The first thing that pops to mind when receiving a new batch of data to work on is quite often the question of structure. Even the management of structured data, when the aim is to do it efficiently and extract as much business value as possible, requires particular skills and dedication. And unstructured data management presents its own set of challenges. But between these two well know categories of data defined by its level of structuring is a third one, namely, semi-structured data. This type of data is also something that data managers and analysts have to skillfully take care of in business-relevant settings. Therefore, it is well worth going over the particularities of this kind of data structure.
Between order and chaos
The contrast between structured and unstructured data is quite easy to grasp even for those who do not directly deal with data management and analysis. Structured data, in crudest terms, is the data organized following some set of rigid rules of formatting. Thus, there is a high level of order in such data.

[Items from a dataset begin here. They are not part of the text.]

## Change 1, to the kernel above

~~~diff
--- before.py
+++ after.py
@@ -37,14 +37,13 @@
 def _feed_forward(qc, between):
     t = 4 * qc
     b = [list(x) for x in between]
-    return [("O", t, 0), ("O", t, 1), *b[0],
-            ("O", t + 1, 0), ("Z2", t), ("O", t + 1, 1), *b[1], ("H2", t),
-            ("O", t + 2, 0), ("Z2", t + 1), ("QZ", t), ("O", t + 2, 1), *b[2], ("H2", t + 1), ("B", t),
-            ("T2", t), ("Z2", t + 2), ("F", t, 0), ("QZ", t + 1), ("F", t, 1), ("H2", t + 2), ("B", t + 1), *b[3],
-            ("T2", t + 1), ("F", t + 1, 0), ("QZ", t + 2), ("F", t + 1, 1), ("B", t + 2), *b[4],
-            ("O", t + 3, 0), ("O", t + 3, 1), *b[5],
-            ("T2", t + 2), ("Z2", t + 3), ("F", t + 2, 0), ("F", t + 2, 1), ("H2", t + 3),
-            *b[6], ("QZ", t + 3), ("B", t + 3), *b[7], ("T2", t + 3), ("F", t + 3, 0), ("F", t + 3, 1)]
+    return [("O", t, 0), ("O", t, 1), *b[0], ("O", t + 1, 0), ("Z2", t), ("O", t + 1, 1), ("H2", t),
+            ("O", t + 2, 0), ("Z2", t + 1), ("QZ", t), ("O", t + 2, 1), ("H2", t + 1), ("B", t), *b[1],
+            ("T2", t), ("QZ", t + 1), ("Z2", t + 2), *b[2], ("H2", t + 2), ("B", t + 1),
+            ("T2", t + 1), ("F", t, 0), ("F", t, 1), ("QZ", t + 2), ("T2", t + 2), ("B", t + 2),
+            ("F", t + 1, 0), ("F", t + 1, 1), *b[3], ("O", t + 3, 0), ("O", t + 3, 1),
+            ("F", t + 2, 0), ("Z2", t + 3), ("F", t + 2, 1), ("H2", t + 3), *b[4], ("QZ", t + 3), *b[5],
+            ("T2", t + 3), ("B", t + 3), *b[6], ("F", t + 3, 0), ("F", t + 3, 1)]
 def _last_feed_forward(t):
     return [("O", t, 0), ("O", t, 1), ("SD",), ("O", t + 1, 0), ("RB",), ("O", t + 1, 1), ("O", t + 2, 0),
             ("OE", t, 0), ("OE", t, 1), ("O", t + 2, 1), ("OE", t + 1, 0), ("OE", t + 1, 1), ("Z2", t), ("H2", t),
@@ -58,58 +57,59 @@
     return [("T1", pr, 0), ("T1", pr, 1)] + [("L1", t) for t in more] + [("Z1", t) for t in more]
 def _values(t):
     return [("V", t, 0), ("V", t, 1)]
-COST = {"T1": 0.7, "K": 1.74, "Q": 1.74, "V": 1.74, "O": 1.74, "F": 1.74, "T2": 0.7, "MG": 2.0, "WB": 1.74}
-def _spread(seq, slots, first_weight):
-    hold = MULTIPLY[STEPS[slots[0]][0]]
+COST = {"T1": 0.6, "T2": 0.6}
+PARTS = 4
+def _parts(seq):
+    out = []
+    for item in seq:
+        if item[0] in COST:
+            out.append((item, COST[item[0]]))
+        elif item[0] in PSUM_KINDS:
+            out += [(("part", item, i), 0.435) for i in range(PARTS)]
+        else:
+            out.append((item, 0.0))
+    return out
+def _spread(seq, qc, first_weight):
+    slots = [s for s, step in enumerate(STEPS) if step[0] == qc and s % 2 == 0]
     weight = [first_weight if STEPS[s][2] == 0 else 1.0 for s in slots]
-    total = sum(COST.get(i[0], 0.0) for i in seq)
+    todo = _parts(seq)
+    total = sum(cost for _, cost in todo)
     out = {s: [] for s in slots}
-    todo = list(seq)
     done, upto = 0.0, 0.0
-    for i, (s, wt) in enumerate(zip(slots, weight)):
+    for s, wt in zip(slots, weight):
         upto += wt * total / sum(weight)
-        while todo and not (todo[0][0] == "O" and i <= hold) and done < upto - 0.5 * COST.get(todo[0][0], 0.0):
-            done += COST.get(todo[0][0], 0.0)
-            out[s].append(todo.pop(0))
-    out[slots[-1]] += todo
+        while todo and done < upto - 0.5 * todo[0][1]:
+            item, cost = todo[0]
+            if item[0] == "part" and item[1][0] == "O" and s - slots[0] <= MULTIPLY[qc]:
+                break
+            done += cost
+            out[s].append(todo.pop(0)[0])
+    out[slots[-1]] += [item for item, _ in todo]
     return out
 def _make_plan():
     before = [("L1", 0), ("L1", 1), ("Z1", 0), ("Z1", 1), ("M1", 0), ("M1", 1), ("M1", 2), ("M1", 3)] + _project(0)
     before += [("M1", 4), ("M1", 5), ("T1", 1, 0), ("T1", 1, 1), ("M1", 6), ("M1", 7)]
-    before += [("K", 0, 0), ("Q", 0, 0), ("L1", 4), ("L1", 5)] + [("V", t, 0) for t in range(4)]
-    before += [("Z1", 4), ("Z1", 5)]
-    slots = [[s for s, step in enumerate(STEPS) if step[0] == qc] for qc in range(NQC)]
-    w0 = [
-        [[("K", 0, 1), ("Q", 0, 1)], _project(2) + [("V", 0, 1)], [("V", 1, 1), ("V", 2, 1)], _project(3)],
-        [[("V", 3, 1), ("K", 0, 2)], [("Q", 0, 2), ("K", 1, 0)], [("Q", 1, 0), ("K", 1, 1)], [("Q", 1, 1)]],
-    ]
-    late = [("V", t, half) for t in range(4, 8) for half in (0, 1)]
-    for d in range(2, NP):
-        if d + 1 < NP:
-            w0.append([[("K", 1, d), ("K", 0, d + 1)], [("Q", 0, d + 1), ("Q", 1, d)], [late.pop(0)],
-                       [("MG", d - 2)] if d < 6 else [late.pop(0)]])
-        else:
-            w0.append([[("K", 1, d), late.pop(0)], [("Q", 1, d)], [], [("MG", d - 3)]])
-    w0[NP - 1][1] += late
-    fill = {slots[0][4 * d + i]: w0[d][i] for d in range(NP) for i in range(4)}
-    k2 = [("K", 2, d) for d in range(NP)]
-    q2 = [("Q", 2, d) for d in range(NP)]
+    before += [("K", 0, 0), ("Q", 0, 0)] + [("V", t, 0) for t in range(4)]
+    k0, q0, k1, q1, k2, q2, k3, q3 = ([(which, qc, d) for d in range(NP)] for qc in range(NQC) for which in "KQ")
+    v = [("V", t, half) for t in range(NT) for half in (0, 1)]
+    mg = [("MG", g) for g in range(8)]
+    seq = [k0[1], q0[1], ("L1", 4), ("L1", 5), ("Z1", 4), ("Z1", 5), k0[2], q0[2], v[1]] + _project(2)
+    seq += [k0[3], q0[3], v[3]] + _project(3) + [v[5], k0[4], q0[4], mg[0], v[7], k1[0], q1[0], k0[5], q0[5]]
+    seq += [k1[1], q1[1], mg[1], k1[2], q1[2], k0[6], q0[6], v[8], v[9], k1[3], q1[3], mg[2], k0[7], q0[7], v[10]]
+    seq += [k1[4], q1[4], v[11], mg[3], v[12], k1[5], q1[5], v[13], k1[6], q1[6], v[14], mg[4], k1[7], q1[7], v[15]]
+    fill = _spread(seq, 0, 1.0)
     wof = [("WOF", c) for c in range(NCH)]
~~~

Unstructured data is the opposite of it, meaning a set of data that is not organized following the pre-defined rules. Commonly the distinction between structured and unstructured data is made when talking about the formatting rules of the relational model of data and the relational databases based on this model. Structured data conforms to these rules thus is easily managed by relational databases while unstructured data does not have the order required by such databases.
The middle ground between the order and the chaos represented by these two types of structures is the semi-structured data. This type of data structure does not meet the requirements of the relational model, thus cannot without adjustment be integrated into relational databases. However, it is also not entirely without order, as it does have some organization and formatting.
Thus, semi-structured data partly resembles both structured and unstructured data and thus is in some cases considered a subtype of the one or the other. The structural features of the semi-structured data may differ from case to case as different semantic markers may enforce various irregular hierarchies or relations within such type of data. This variety of ways in which data can have traces of structure also means that a lot of data that software users meet daily is semi-structured.
Semi-structured data in business
Traditionally most of the data analyzed in business tends to be structured. That is, it is presented in tabular forms, spreadsheets, and similar ways that give the information a clear order and structure.
However, lately, businesses increasingly recognize that well-structured relational data is no longer enough for high-quality data-driven decision-making. Thus, they turn to semi-structured data and have many good reasons to do so.
Firstly, most of the information available is either unstructured or semi-structured. Thus, looking only at the data that follows strict rules of ordering means looking at a tiny part of information that is actually out there. Semi-structured data has traditionally been thought of as unstructured until an empowering realization that lack of rigidness does not mean total absence of structure. This realization enabled looking at a much larger portion of data for the development of business insights.
Secondly, semi-structured data allows integrating various data sources together without making adjustments to the data structuring. Relational databases require a lot of data to be restructured in order to be integrated provided that is possible at all. There is no such need when dealing with semi-structured data. This increases the efficiency of data ingestion while also saving money and other resources that would need to be spent on integrating data into relational databases.
Furthermore, working with semi-structured data allows flexible representations of the information. Such data is very scalable as data can be added and changed over time.
Finally, semi-structured data are easy to work with as there are no worries of particular actions ruining a rigid structure. Errors by human users or simple bugs in the software might undo a lot of work very quickly and then additional time and effort have to be spent just to restore the previous state and structure. There are no such dangers with semi-structured data as various ways in which particular pieces of data are structured have no significant effect on differently ordered information within the same database.
Some challenges to be addressed
Semi-structured data, of course, has not only advantages but also particular challenges as compared to rigidly structured information. The main of such challenges is being able to determine the relationship between differently presented data points. Additionally, queries in semi-structured databases cannot be processed efficiently, which means that it takes much longer to access the needed information.
These and similar challenges should be answered through the constant development of data management and analysis technology. This is precisely what semi-structured data analysts are looking forward to.